Recently, there has been an increase in Lithium-ion battery explosion incidents. Well, known companies like Samsung, Tesla, HP, etc. have fallen prey to this unexpected mishap. This has damaged the reputation of the brands and also put a question mark on the credibility of Lithium-ion cells.
Just a few days ago, Samsung announced a major recall of its latest flagship, the Galaxy Note 7 after users from various parts of the world reported of dangerous overheating and blowing up of their phones. The massive recall involves about 2.5 million units of the smartphone and would probably cost the Korean company about $1 billion. Samsung has stated that faulty batteries are the reason of the mishaps.

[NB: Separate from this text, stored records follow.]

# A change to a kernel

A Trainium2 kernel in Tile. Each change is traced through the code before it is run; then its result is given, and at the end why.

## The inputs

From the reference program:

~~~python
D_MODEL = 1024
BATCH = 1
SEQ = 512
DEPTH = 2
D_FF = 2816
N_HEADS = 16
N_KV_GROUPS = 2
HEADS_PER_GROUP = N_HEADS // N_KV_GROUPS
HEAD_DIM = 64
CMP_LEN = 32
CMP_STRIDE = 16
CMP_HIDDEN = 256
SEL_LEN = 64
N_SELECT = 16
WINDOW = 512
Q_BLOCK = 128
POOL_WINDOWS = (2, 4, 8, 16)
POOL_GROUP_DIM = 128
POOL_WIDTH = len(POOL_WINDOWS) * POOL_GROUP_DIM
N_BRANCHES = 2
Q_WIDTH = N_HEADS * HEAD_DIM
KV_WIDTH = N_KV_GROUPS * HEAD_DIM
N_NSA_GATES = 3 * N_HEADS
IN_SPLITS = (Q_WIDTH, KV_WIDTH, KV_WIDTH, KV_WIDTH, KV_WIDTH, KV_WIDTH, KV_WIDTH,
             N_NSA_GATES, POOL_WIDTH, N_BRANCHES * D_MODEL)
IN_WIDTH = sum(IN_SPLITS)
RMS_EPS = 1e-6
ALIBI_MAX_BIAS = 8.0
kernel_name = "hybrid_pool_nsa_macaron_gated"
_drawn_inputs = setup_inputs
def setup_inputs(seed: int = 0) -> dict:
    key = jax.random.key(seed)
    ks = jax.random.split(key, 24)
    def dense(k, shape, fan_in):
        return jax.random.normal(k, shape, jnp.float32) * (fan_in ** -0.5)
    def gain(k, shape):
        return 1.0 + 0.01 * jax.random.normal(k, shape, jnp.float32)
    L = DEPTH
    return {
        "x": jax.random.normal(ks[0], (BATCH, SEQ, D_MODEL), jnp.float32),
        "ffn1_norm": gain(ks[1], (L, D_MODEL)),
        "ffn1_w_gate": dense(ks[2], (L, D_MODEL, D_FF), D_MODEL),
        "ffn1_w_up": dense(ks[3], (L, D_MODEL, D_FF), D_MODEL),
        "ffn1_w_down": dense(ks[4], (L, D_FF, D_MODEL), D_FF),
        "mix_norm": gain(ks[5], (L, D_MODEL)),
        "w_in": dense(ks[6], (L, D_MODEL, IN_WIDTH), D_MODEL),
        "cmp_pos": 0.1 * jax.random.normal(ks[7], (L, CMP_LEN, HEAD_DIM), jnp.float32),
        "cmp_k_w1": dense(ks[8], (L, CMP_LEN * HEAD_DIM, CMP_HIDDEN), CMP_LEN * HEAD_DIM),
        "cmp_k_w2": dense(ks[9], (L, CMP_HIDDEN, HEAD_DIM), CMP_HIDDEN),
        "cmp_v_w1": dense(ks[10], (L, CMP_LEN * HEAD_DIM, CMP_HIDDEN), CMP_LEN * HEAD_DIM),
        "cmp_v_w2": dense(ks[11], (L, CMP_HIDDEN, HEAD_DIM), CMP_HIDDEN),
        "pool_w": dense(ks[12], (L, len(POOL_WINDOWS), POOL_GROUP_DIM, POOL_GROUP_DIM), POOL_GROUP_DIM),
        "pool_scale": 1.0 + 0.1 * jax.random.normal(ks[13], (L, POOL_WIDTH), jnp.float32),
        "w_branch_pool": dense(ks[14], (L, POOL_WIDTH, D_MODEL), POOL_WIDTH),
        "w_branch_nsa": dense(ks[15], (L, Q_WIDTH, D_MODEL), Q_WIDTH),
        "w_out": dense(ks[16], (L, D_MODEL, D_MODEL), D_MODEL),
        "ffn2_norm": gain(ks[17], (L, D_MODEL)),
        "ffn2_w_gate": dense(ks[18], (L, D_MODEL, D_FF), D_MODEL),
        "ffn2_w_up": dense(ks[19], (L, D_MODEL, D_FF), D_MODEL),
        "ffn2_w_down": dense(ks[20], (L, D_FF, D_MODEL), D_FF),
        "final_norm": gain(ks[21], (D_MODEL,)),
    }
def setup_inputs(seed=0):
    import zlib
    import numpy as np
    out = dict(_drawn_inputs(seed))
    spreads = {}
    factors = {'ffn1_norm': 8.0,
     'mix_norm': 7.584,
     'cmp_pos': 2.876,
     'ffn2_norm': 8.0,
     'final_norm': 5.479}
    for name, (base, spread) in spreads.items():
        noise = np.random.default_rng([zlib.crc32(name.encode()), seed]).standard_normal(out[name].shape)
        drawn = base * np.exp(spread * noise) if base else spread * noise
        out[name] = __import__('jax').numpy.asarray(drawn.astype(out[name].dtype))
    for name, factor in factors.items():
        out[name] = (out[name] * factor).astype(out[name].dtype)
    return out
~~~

Tesla, one of the most innovative car maker, has faced similar kind of issue in their electric car when it burst into flames at a promotional event in France. The company also came to limelight in 2013 when some of its Model S sedans turned into the fireball after road debris damaged their batteries.
The Lithium-ion battery issue had even disrupted the aviation department when it caught fire on a Boeing 787 flight threatening the lives of its passengers. Soon after the airplane took off from Melbourne, Australia, smoke was seen coming out the cargo compartment.
Investigations confirmed that the fire was caused by some Lithium-ion batteries inside a passenger’s luggage. Since then, the Airplane authorities have implemented stringent rules and regulations regarding the carrying of any electronic items.
Lithium-ion or Li-ion batteries are a category of rechargeable batteries in which Lithium ions are used as the charge carrier. After replacing the lead acid batteries, they rapidly became the most used battery for household electronics. They are much lighter than the lead-acid cells and sports exceptional energy storing capability.
Historically, Lithium-ion batteries have proven to be extremely safe for use in almost every type of electrical appliances. But, the very high energy density of the batteries is actually a potential threat in time of any accidents. On the top of it, Lithium-ion batteries have a pressurized flammable electrolyte inside it. Due to this, the batteries are rigorously tested for their durability.
Each Lithium-ion cell comes with multiple safety utilities like Tear Away Tab, Thermal Interrupt, and Shut Down Separator to disable the battery on times of excess internal pressure, overcharging and overheating respectively. Modern day Lithium-ion batteries also feature a vent for controlled release of any inbuilt pressure. Malfunctioning of any of these safety switches results in catastrophic explosions. Short-circuit also plays a significant role in some Lithium-ion battery disasters.